THE TASK => Start to finish, return the listing exactly as written.

EXERCISE MATERIALS =>

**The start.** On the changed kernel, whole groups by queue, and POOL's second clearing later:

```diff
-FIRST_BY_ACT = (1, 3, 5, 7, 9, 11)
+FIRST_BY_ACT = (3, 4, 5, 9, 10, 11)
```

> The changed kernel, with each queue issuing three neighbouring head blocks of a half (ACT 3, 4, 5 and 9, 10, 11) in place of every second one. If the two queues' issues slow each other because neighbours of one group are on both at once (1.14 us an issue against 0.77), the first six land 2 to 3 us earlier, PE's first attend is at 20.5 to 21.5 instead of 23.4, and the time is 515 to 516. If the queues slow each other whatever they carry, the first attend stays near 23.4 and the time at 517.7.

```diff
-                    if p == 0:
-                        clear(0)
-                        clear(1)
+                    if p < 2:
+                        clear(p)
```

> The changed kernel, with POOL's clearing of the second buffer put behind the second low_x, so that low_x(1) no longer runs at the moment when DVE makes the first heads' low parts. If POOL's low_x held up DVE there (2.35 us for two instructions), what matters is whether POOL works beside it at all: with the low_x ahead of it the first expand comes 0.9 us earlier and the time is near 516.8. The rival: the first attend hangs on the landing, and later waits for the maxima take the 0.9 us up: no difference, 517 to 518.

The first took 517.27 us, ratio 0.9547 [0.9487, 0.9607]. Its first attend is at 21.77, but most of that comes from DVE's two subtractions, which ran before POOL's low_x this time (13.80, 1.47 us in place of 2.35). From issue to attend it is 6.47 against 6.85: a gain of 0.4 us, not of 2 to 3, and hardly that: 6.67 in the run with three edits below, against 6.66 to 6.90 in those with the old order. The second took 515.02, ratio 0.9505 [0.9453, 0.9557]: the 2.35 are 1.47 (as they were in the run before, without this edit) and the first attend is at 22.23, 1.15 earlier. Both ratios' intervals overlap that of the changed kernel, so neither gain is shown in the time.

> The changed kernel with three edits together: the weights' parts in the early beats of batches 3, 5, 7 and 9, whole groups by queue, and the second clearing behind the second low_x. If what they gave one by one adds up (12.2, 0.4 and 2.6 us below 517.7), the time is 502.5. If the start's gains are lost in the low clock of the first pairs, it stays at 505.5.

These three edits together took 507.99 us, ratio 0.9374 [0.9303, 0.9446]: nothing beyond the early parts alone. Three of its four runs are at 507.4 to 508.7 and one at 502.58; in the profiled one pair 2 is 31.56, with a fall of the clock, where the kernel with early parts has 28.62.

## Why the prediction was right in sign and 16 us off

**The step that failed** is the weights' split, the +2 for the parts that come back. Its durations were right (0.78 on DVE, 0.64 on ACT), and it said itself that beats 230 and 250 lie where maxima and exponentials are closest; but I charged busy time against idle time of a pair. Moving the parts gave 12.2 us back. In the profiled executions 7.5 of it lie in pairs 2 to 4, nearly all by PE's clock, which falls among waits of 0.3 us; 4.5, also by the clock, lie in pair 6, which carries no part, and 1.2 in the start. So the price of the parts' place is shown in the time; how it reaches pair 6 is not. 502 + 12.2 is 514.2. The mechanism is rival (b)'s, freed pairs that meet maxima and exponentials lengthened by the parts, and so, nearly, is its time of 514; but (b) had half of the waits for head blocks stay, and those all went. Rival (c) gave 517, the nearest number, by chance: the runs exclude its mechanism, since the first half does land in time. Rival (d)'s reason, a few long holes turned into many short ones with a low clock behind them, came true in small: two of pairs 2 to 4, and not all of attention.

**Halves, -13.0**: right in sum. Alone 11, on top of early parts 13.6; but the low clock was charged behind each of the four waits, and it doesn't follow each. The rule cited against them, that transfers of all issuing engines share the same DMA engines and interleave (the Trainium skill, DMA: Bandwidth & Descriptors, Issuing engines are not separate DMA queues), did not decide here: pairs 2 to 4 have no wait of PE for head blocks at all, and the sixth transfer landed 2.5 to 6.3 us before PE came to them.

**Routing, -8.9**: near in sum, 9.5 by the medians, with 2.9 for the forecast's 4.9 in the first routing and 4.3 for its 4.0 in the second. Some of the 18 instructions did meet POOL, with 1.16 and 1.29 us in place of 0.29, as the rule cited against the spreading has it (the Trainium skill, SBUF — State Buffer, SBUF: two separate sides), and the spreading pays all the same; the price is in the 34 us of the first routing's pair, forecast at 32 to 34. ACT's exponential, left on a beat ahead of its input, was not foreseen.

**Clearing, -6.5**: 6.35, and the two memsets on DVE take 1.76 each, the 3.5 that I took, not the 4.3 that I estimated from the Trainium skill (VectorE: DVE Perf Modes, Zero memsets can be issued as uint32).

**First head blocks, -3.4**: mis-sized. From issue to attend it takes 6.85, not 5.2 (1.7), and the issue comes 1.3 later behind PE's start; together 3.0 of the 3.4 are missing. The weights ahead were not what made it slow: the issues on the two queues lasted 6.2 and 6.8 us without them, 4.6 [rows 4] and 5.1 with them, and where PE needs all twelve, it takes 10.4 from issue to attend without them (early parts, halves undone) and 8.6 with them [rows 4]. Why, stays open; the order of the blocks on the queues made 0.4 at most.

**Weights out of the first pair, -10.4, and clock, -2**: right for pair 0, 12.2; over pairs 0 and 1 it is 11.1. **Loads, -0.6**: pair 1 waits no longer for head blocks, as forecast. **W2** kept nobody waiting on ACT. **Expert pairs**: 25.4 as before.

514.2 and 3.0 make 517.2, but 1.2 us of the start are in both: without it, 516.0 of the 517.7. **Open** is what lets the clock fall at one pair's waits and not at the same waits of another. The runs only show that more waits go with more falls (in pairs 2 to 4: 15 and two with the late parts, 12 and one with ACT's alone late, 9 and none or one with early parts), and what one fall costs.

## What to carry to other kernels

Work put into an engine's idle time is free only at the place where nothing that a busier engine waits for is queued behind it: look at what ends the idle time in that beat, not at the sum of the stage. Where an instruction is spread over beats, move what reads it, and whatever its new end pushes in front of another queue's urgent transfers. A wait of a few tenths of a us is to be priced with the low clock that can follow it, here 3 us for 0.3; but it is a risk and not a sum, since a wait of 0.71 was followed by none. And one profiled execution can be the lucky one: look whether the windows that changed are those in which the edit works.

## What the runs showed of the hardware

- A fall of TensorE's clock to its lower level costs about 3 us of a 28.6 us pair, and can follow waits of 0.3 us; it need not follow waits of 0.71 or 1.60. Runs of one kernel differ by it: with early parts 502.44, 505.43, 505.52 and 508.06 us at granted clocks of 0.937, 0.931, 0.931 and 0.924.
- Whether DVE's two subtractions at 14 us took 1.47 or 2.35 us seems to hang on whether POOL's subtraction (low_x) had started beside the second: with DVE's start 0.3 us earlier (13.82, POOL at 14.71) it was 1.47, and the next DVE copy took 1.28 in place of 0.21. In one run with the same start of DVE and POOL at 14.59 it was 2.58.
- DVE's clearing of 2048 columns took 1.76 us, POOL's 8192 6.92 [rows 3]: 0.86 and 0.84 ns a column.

SOLUTION FOR THIS TASK =>
**The start.** On the changed kernel, whole groups by queue, and POOL's second clearing later:

```diff
-FIRST_BY_ACT = (1, 3, 5, 7, 9, 11)
+FIRST_BY_ACT = (3, 4, 5, 9, 10, 11)
```

> The changed kernel, with each queue issuing three neighbouring head blocks of a half (ACT 3, 4, 5 and 9, 10, 11) in place of every second one. If the two queues' issues slow each other because neighbours of one group are on both at once (1.14 us an issue against 0.77), the first six land 2 to 3 us earlier, PE's first attend is at 20.5 to 21.5 instead of 23.4, and the time is 515 to 516. If the queues slow each other whatever they carry, the first attend stays near 23.4 and the time at 517.7.

```diff
-                    if p == 0:
-                        clear(0)
-                        clear(1)
+                    if p < 2:
+                        clear(p)
```

> The changed kernel, with POOL's clearing of the second buffer put behind the second low_x, so that low_x(1) no longer runs at the moment when DVE makes the first heads' low parts. If POOL's low_x held up DVE there (2.35 us for two instructions), what matters is whether POOL works beside it at all: with the low_x ahead of it the first expand comes 0.9 us earlier and the time is near 516.8. The rival: the first attend hangs on the landing, and later waits for the maxima take the 0.9 us up: no difference, 517 to 518.

The first took 517.27 us, ratio 0.9547 [0.9487, 0.9607]. Its first attend is at 21.77, but most of that comes from DVE's two subtractions, which ran before POOL's low_x this time (13.80, 1.47 us in place of 2.35). From issue to attend it is 6.47 against 6.85: a gain of 0.4 us, not of 2 to 3, and hardly that: 6.67 in the run with three edits below, against 6.66 to 6.90 in those with the old order. The second took 515.02, ratio 0.9505 [0.9453, 0.9557]: the 2.35 are 1.47 (as they were in the run before, without this edit) and the first attend is at 22.23, 1.15 earlier. Both ratios' intervals overlap that of the changed kernel, so neither gain is shown in the time.

> The changed kernel with three edits together: the weights' parts in the early beats of batches 3, 5, 7 and 9, whole groups by queue, and the second clearing behind the second low_x. If what they gave one by one adds up (12.2, 0.4 and 2.6 us below 517.7), the time is 502.5. If the start's gains are lost in the low clock of the first pairs, it stays at 505.5.

These three edits together took 507.99 us, ratio 0.9374 [0.9303, 0.9446]: nothing beyond the early parts alone. Three of its four runs are at 507.4 to 508.7 and one at 502.58; in the profiled one pair 2 is 31.56, with a fall of the clock, where the kernel with early parts has 28.62.

## Why the prediction was right in sign and 16 us off

**The step that failed** is the weights' split, the +2 for the parts that come back. Its durations were right (0.78 on DVE, 0.64 on ACT), and it said itself that beats 230 and 250 lie where maxima and exponentials are closest; but I charged busy time against idle time of a pair. Moving the parts gave 12.2 us back. In the profiled executions 7.5 of it lie in pairs 2 to 4, nearly all by PE's clock, which falls among waits of 0.3 us; 4.5, also by the clock, lie in pair 6, which carries no part, and 1.2 in the start. So the price of the parts' place is shown in the time; how it reaches pair 6 is not. 502 + 12.2 is 514.2. The mechanism is rival (b)'s, freed pairs that meet maxima and exponentials lengthened by the parts, and so, nearly, is its time of 514; but (b) had half of the waits for head blocks stay, and those all went. Rival (c) gave 517, the nearest number, by chance: the runs exclude its mechanism, since the first half does land in time. Rival (d)'s reason, a few long holes turned into many short ones with a low clock behind them, came true in small: two of pairs 2 to 4, and not all of attention.

**Halves, -13.0**: right in sum. Alone 11, on top of early parts 13.6; but the low clock was charged behind each of the four waits, and it doesn't follow each. The rule cited against them, that transfers of all issuing engines share the same DMA engines and interleave (the Trainium skill, DMA: Bandwidth & Descriptors, Issuing engines are not separate DMA queues), did not decide here: pairs 2 to 4 have no wait of PE for head blocks at all, and the sixth transfer landed 2.5 to 6.3 us before PE came to them.

**Routing, -8.9**: near in sum, 9.5 by the medians, with 2.9 for the forecast's 4.9 in the first routing and 4.3 for its 4.0 in the second. Some of the 18 instructions did meet POOL, with 1.16 and 1.29 us in place of 0.29, as the rule cited against the spreading has it (the Trainium skill, SBUF — State Buffer, SBUF: two separate sides), and the spreading pays all the same; the price is in the 34 us of the first routing's pair, forecast at 32 to 34. ACT's exponential, left on a beat ahead of its input, was not foreseen.

**Clearing, -6.5**: 6.35, and the two memsets on DVE take 1.76 each, the 3.5 that I took, not the 4.3 that I estimated from the Trainium skill (VectorE: DVE Perf Modes, Zero memsets can be issued as uint32).

**First head blocks, -3.4**: mis-sized. From issue to attend it takes 6.85, not 5.2 (1.7), and the issue comes 1.3 later behind PE's start; together 3.0 of the 3.4 are missing. The weights ahead were not what made it slow: the issues on the two queues lasted 6.2 and 6.8 us without them, 4.6 [rows 4] and 5.1 with them, and where PE needs all twelve, it takes 10.4 from issue to attend without them (early parts, halves undone) and 8.6 with them [rows 4]. Why, stays open; the order of the blocks on the queues made 0.4 at most.

**Weights out of the first pair, -10.4, and clock, -2**: right for pair 0, 12.2; over pairs 0 and 1 it is 11.1. **Loads, -0.6**: pair 1 waits no longer for head blocks, as forecast. **W2** kept nobody waiting on ACT. **Expert pairs**: 25.4 as before.

514.2 and 3.0 make 517.2, but 1.2 us of the start are in both: without it, 516.0 of the 517.7. **Open** is what lets the clock fall at one pair's waits and not at the same waits of another. The runs only show that more waits go with more falls (in pairs 2 to 4: 15 and two with the late parts, 12 and one with ACT's alone late, 9 and none or one with early parts), and what one fall costs.

## What to carry to other kernels

Work put into an engine's idle time is free only at the place where nothing that a busier engine waits for is queued behind it: look at what ends the idle time in that beat, not at the sum of the stage. Where an instruction is spread over beats, move what reads it, and whatever its new end pushes in front of another queue's urgent transfers. A wait of a few tenths of a us is to be priced with the low clock that can follow it, here 3 us for 0.3; but it is a risk and not a sum, since a wait of 0.71 was followed by none. And one profiled execution can be the lucky one: look whether the windows that changed are those in which the edit works.

## What the runs showed of the hardware

- A fall of TensorE's clock to its lower level costs about 3 us of a 28.6 us pair, and can follow waits of 0.3 us; it need not follow waits of 0.71 or 1.60. Runs of one kernel differ by it: with early parts 502.44, 505.43, 505.52 and 508.06 us at granted clocks of 0.937, 0.931, 0.931 and 0.924.
- Whether DVE's two subtractions at 14 us took 1.47 or 2.35 us seems to hang on whether POOL's subtraction (low_x) had started beside the second: with DVE's start 0.3 us earlier (13.82, POOL at 14.71) it was 1.47, and the next DVE copy took 1.28 in place of 0.21. In one run with the same start of DVE and POOL at 14.59 it was 2.58.
- DVE's clearing of 2048 columns took 1.76 us, POOL's 8192 6.92 [rows 3]: 0.86 and 0.84 ns a column.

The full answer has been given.